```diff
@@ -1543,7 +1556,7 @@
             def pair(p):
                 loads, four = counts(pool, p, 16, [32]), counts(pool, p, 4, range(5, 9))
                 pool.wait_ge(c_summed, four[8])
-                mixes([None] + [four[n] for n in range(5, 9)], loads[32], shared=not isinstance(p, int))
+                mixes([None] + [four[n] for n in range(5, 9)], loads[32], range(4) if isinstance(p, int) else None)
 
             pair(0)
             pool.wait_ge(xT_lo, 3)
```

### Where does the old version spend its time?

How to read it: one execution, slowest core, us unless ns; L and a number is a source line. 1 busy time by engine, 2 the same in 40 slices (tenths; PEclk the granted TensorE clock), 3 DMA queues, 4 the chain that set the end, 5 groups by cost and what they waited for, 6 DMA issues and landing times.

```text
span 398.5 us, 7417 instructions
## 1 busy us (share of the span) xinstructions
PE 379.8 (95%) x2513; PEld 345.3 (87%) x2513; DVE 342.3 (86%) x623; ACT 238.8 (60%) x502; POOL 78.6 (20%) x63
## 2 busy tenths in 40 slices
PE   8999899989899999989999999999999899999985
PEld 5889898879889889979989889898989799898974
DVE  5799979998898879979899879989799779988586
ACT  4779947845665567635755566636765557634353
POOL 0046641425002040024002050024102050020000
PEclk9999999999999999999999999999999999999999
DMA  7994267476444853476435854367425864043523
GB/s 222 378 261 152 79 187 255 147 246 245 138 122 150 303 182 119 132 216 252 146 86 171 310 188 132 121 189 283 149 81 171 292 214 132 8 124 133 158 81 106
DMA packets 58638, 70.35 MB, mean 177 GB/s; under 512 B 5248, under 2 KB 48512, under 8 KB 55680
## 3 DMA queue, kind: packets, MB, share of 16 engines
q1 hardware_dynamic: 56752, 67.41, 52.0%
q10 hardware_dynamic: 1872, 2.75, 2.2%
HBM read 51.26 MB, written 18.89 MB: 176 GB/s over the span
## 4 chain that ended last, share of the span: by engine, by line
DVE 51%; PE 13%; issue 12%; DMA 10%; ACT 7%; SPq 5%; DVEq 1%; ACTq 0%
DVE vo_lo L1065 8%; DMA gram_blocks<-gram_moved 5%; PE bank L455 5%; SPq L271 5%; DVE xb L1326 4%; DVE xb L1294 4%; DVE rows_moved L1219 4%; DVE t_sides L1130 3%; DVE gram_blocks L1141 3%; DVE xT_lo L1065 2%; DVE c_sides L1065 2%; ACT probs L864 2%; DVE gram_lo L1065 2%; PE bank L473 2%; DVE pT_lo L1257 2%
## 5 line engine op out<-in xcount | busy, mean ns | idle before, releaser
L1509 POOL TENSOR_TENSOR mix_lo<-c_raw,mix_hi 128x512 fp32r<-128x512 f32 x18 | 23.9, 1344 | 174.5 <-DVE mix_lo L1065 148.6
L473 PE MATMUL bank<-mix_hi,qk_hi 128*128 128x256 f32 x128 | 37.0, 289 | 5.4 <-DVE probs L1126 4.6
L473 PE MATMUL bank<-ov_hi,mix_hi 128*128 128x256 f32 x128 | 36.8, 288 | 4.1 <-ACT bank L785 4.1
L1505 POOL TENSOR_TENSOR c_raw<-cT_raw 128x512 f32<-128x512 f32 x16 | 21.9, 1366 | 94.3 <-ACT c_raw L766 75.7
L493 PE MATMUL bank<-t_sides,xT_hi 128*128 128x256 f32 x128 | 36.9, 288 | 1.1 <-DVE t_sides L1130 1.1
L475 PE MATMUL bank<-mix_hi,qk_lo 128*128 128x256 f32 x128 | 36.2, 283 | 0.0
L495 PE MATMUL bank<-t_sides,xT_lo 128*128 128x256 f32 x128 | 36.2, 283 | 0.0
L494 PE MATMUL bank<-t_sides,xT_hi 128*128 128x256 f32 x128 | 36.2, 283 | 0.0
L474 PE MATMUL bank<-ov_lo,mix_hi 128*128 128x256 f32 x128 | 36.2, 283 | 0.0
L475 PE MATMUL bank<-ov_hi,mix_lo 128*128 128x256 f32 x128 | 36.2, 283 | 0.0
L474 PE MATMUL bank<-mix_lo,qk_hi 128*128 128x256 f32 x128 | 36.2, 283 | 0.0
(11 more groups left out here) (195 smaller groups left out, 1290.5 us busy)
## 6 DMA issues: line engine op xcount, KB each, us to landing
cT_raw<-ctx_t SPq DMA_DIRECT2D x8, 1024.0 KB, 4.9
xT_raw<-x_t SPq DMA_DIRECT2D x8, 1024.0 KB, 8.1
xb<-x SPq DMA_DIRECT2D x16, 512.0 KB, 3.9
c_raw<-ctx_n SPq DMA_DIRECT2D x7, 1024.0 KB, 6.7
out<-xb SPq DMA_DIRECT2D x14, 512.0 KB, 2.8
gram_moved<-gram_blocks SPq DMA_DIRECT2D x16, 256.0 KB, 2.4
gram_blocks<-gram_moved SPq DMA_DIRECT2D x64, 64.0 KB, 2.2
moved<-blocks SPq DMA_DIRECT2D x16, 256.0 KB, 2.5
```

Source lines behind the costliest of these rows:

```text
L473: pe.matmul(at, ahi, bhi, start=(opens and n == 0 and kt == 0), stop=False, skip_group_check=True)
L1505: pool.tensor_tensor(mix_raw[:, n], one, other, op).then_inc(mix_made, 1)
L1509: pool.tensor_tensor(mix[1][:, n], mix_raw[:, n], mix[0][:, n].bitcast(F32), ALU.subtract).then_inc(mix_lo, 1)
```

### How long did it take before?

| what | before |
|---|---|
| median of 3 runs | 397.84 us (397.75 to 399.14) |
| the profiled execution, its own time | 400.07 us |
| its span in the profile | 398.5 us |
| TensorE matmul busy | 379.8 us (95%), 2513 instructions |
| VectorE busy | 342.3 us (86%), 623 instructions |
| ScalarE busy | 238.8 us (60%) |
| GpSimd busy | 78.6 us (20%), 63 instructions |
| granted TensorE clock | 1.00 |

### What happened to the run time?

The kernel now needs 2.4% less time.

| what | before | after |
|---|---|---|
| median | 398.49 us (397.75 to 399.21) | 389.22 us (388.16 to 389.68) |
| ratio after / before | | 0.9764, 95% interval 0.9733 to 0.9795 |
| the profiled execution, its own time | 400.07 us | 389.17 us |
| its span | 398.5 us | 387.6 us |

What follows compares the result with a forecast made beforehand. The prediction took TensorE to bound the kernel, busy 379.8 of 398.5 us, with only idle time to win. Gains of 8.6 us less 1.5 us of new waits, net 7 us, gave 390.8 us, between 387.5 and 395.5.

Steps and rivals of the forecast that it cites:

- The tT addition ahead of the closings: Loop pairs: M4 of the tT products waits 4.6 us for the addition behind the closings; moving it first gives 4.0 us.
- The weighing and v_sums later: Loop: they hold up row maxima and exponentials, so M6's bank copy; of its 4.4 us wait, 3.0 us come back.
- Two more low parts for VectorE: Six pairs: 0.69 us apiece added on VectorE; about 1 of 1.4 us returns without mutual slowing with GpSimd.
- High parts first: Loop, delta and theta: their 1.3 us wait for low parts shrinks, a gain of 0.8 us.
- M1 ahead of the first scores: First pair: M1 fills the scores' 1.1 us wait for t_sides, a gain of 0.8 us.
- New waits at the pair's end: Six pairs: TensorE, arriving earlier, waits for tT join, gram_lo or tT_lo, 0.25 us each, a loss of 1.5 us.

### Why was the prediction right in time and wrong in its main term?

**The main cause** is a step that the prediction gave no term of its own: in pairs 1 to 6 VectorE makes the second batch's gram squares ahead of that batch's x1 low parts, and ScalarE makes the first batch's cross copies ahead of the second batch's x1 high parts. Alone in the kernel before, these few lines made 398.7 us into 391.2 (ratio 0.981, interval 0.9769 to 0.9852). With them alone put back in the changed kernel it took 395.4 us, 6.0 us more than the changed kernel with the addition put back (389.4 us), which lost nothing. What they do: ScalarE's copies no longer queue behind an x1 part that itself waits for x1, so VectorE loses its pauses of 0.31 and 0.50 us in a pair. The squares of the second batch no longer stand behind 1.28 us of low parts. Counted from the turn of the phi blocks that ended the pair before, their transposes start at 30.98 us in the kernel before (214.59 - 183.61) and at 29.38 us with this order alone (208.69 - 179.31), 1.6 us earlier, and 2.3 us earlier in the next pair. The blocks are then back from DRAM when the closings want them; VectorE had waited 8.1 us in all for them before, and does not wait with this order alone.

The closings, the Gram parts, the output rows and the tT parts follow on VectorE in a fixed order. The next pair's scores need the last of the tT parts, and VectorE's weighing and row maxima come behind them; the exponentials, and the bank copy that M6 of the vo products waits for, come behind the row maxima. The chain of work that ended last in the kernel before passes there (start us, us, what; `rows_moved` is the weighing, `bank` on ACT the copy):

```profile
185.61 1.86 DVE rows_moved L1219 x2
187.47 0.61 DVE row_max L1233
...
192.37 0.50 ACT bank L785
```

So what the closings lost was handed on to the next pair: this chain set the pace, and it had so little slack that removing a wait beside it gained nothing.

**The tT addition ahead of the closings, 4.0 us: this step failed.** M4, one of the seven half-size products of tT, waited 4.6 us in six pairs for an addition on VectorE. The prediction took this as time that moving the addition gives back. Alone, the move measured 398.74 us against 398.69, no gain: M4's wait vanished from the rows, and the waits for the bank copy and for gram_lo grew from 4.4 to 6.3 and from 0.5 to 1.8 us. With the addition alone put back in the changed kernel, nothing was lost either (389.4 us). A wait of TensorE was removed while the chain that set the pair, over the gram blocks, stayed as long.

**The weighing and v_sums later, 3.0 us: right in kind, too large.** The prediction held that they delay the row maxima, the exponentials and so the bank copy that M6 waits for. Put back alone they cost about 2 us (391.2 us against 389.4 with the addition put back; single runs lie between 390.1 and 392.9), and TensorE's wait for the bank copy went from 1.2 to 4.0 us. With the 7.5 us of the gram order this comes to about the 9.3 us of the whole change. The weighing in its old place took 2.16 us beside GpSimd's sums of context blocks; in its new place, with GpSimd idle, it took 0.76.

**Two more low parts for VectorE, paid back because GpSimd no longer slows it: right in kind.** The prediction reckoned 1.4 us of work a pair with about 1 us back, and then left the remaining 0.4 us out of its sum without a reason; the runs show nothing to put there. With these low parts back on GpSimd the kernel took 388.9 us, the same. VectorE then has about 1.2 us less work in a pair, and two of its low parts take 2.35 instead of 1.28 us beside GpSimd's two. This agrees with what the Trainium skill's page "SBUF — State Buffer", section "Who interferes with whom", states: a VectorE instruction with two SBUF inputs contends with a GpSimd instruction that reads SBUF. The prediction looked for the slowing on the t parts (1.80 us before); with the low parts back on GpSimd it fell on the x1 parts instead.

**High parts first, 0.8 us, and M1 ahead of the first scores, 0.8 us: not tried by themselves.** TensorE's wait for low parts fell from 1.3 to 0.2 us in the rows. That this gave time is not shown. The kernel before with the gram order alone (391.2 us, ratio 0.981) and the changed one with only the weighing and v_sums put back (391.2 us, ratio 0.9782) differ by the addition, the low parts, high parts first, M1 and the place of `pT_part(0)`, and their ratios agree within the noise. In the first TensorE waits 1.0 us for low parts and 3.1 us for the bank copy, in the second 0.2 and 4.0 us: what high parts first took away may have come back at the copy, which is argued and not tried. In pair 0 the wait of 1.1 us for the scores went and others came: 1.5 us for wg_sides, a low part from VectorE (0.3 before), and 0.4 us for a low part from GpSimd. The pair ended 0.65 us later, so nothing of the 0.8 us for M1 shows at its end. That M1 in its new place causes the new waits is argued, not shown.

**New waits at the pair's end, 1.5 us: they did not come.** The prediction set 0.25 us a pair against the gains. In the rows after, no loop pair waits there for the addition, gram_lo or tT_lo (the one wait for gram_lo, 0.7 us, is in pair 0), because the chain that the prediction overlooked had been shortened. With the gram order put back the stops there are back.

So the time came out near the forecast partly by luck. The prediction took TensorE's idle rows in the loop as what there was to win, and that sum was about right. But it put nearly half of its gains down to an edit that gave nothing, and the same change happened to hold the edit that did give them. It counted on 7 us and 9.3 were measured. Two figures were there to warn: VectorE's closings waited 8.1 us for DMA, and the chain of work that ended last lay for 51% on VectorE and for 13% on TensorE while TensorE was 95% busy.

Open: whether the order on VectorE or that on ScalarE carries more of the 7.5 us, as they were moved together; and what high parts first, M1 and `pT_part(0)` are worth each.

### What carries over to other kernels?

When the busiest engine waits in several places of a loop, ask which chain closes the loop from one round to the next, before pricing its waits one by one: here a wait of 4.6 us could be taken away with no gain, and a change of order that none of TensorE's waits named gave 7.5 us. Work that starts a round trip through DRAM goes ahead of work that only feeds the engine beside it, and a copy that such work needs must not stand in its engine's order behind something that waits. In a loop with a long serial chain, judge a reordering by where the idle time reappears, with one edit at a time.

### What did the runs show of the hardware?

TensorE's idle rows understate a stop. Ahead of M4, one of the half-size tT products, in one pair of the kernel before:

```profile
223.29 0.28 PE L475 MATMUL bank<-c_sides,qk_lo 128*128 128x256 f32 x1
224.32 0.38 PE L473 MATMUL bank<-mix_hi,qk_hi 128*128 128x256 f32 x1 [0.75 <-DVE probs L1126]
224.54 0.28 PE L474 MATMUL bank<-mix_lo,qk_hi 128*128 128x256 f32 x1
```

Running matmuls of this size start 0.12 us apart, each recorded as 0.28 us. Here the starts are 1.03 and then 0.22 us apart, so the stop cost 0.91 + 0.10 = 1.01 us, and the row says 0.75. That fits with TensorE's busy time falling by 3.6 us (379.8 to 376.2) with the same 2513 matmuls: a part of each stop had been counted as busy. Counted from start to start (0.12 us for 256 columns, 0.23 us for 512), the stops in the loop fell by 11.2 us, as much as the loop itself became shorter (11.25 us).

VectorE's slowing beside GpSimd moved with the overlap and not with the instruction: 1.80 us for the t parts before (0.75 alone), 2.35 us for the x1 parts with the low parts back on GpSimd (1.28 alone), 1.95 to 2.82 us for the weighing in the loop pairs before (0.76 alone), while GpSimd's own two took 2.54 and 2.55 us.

════

About this task: Among the lines of the material, find those holding the word "mean" and return them.

Task result:
DMA packets 58638, 70.35 MB, mean 177 GB/s; under 512 B 5248, under 2 KB 48512, under 8 KB 55680
## 5 line engine op out<-in xcount | busy, mean ns | idle before, releaser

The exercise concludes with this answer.